Enfin, l'élection présidentielle de 2019 en Bolivie a fourni un autre exemple d'un phénomène politique auquel les partisans de la thèse de la marée rose était finie: les forces de droite incapables de vaincre les candidats de gauche consolidés dans les urnes ouvrent la voie à gouvernement par des manœuvres parlementaires (souvent appelées «coups d'État parlementaires»), des stratégies de «droit» et / ou des interventions militaires directes. La prise du pouvoir pour ces forces semble dépendre de la neutralisation des dirigeants de gauche légitimés par les électeurs. Le cas de Morales en 2019 a incarné ce phénomène: il a remporté l'élection mais a finalement été contraint de quitter le pays par une rébellion dirigée par une élite soutenue par des secteurs commandants de l'armée. Il reproduit les cas d'autres dirigeants de gauche de Pink Tide qui ont été empêchés d'achever leur mandat ou de concourir dans l'arène électorale.

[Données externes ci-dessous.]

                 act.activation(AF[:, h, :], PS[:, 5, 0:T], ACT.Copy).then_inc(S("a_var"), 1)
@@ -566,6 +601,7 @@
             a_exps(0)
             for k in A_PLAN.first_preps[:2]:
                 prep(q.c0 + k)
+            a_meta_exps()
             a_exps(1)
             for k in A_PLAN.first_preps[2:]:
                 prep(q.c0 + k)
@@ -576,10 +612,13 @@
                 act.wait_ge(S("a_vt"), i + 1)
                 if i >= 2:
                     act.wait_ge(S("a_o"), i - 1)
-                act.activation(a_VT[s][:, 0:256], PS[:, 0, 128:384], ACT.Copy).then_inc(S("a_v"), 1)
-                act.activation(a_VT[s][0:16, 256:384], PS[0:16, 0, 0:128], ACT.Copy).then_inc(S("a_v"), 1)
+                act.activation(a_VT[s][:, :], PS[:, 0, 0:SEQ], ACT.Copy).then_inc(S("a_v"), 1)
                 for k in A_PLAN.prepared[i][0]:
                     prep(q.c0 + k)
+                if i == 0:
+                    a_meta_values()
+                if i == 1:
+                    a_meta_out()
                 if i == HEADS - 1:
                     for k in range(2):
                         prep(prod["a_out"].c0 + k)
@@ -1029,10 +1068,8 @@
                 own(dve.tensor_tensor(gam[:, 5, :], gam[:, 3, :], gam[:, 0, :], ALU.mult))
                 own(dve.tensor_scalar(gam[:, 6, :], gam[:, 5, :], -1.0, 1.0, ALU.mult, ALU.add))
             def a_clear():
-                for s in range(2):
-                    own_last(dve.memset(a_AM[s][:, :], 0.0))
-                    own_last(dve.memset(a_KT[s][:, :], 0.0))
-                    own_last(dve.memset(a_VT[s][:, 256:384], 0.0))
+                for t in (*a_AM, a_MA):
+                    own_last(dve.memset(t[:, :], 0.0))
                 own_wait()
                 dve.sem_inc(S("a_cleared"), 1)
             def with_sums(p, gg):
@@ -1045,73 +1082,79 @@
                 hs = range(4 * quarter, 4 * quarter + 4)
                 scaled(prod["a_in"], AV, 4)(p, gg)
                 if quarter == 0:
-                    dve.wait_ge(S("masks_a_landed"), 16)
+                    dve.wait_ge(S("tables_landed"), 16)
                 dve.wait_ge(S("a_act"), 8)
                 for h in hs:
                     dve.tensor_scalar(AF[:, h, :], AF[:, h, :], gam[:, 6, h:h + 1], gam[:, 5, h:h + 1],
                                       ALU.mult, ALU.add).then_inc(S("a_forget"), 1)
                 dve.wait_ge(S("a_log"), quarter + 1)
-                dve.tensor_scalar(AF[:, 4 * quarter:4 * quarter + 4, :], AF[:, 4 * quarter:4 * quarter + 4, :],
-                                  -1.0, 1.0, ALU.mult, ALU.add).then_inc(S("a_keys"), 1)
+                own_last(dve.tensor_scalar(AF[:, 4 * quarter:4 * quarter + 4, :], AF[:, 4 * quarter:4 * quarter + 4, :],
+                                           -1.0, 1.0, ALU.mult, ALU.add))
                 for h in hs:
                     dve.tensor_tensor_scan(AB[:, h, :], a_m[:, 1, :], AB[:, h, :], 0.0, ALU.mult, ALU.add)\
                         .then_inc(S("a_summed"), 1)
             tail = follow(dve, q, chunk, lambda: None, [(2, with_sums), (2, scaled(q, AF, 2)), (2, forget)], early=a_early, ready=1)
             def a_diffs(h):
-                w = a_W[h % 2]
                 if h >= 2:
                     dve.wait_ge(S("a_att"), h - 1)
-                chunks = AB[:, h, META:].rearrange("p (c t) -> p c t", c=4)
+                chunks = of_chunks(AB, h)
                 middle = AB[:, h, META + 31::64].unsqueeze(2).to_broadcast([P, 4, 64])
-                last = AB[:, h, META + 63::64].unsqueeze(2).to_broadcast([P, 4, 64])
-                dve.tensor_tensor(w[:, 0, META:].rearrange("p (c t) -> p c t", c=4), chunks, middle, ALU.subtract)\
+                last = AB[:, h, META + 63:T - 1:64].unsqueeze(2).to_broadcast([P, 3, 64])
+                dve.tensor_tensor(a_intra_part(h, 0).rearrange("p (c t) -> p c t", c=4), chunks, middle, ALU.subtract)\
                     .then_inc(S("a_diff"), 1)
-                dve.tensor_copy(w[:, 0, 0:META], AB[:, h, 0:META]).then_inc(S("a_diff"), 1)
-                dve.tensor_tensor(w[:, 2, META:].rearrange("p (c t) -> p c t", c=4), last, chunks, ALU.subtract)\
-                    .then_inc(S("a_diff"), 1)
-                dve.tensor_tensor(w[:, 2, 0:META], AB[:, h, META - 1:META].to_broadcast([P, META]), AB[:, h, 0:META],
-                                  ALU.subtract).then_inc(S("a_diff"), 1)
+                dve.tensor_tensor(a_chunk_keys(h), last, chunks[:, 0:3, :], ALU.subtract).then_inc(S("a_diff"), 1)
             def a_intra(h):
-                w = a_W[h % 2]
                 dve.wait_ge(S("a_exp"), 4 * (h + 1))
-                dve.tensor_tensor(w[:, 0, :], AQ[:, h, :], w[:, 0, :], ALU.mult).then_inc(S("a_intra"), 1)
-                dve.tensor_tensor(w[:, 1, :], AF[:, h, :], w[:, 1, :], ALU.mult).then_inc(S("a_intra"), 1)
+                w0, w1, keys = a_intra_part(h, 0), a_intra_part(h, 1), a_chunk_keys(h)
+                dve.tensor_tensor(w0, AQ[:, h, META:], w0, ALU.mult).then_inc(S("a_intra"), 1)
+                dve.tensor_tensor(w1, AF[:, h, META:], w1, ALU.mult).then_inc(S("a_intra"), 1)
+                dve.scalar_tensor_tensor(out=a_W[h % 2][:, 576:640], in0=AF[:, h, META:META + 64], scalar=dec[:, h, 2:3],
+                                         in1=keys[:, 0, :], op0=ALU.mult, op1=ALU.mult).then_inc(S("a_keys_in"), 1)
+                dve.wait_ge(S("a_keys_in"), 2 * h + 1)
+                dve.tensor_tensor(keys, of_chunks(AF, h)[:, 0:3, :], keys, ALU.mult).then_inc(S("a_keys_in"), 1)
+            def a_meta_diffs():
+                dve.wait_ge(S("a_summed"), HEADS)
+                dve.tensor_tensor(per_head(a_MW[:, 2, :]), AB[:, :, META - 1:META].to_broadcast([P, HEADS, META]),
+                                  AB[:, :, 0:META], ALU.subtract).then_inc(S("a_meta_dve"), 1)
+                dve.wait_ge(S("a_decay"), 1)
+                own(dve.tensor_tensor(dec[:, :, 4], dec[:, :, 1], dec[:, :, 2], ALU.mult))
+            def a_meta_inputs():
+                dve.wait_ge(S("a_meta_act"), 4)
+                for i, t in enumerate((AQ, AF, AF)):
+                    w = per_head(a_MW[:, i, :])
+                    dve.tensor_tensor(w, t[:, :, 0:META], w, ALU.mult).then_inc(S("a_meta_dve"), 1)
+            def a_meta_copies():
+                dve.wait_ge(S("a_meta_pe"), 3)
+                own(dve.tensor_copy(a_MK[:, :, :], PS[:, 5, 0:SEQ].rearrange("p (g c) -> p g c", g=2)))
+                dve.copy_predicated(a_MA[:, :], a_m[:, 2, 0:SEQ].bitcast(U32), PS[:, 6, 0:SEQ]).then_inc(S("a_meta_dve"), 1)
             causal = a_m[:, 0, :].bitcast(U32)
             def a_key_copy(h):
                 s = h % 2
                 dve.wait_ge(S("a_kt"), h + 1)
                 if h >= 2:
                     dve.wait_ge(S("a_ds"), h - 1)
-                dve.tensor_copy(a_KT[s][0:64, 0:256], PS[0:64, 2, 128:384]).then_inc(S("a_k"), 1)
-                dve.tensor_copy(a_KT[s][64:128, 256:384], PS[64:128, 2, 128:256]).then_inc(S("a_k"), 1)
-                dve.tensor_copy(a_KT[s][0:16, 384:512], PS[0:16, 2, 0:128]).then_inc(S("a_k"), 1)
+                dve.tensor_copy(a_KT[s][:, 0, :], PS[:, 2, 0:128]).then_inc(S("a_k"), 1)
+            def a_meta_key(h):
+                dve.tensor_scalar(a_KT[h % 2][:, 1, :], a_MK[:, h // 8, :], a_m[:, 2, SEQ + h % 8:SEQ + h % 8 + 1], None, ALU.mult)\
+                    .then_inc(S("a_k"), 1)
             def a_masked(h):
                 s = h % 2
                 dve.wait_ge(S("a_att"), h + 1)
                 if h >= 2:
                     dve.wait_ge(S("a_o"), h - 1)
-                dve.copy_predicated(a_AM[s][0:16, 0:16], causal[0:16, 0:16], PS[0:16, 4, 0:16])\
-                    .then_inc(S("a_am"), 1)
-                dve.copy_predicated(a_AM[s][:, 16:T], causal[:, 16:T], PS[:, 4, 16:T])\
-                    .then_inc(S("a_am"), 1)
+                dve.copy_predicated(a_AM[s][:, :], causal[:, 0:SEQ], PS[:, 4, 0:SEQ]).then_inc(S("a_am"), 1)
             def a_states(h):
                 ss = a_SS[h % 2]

Au Brésil, la condamnation controversée de Lula da Silva pour corruption l'a empêché de rivaliser électoralement avec le droitier Bolsonaro, qui n'a d'ailleurs émergé en tant que figure nationale que dans un scénario de crise institutionnelle marqué par l'éviction de la présidente Dilma Rousseff (comme Lula un dirigeant du Partido dos Trabalhadores) par une mise en accusation parlementaire discutable en 2016. Au Paraguay, Fernando Lugo avait été soumis à un processus similaire quatre ans plus tôt (de façon inquiétante, la destitution de Lugo était à l'époque qualifiée de «coup d'État» par Rousseff, parmi d'autres dirigeants latino-américains). Le président hondurien Manuel Zelaya (2006–2009) a également été démis de ses fonctions à la suite d'un coup d'État soutenu par l'armée, coupant à court terme qui comprenait certaines politiques en faveur des pauvres et cherchait à intégrer le pays dans le nouveau régionalisme latino-américain qui a émergé avec le Pink Marée. Plus récemment (avril 2020), alors que de plus en plus de signes indiquent qu'il pourrait revenir jouer un rôle actif direct dans l'arène politique équatorienne, Rafael Correa, président depuis 10 ans (2007-2017), a été reconnu coupable de corruption après un procès controversé qui interdirait lui d'avoir occupé des fonctions politiques pendant plus de deux décennies.

En résumé, 2019 a fourni des exemples de trois types de preuves qui affaiblissent la thèse selon laquelle la marée rose est terminée: les victoires électorales de candidats pro-gauche associés à la marée rose ont continué à se produire (par exemple, l'Argentine, la Bolivie); les politiciens de droite sont arrivés au gouvernement en évitant la concurrence électorale directe avec leurs homologues de gauche qualifiés (par exemple, la Bolivie); et une action collective d'extra-institutionnelle de masse a eu lieu dans les rues de pays aux gouvernements de droite, mobilisant les demandes d'émancipation socio-économique (par exemple, Chili, Colombie). Ces divers types de preuves sont interconnectés par un facteur commun: ils révèlent tous l'existence de forces sociales de masse qui, canalisées à travers différents courants d'action collective (politique électorale, mobilisation extrainstitutionnelle), soutiennent les orientations gouvernementales qui caractérisent la Marée rose et s'opposent aux néolibéraux. la gouvernance. Ces preuves ont révélé l’insuffisance des prémisses de la thèse du PTIO, toujours insensibles aux signes des forces sociales que les orientations gouvernementales de Pink Tide ont contribué à cristalliser, avec le nationalisme des ressources comme un de leurs moteurs.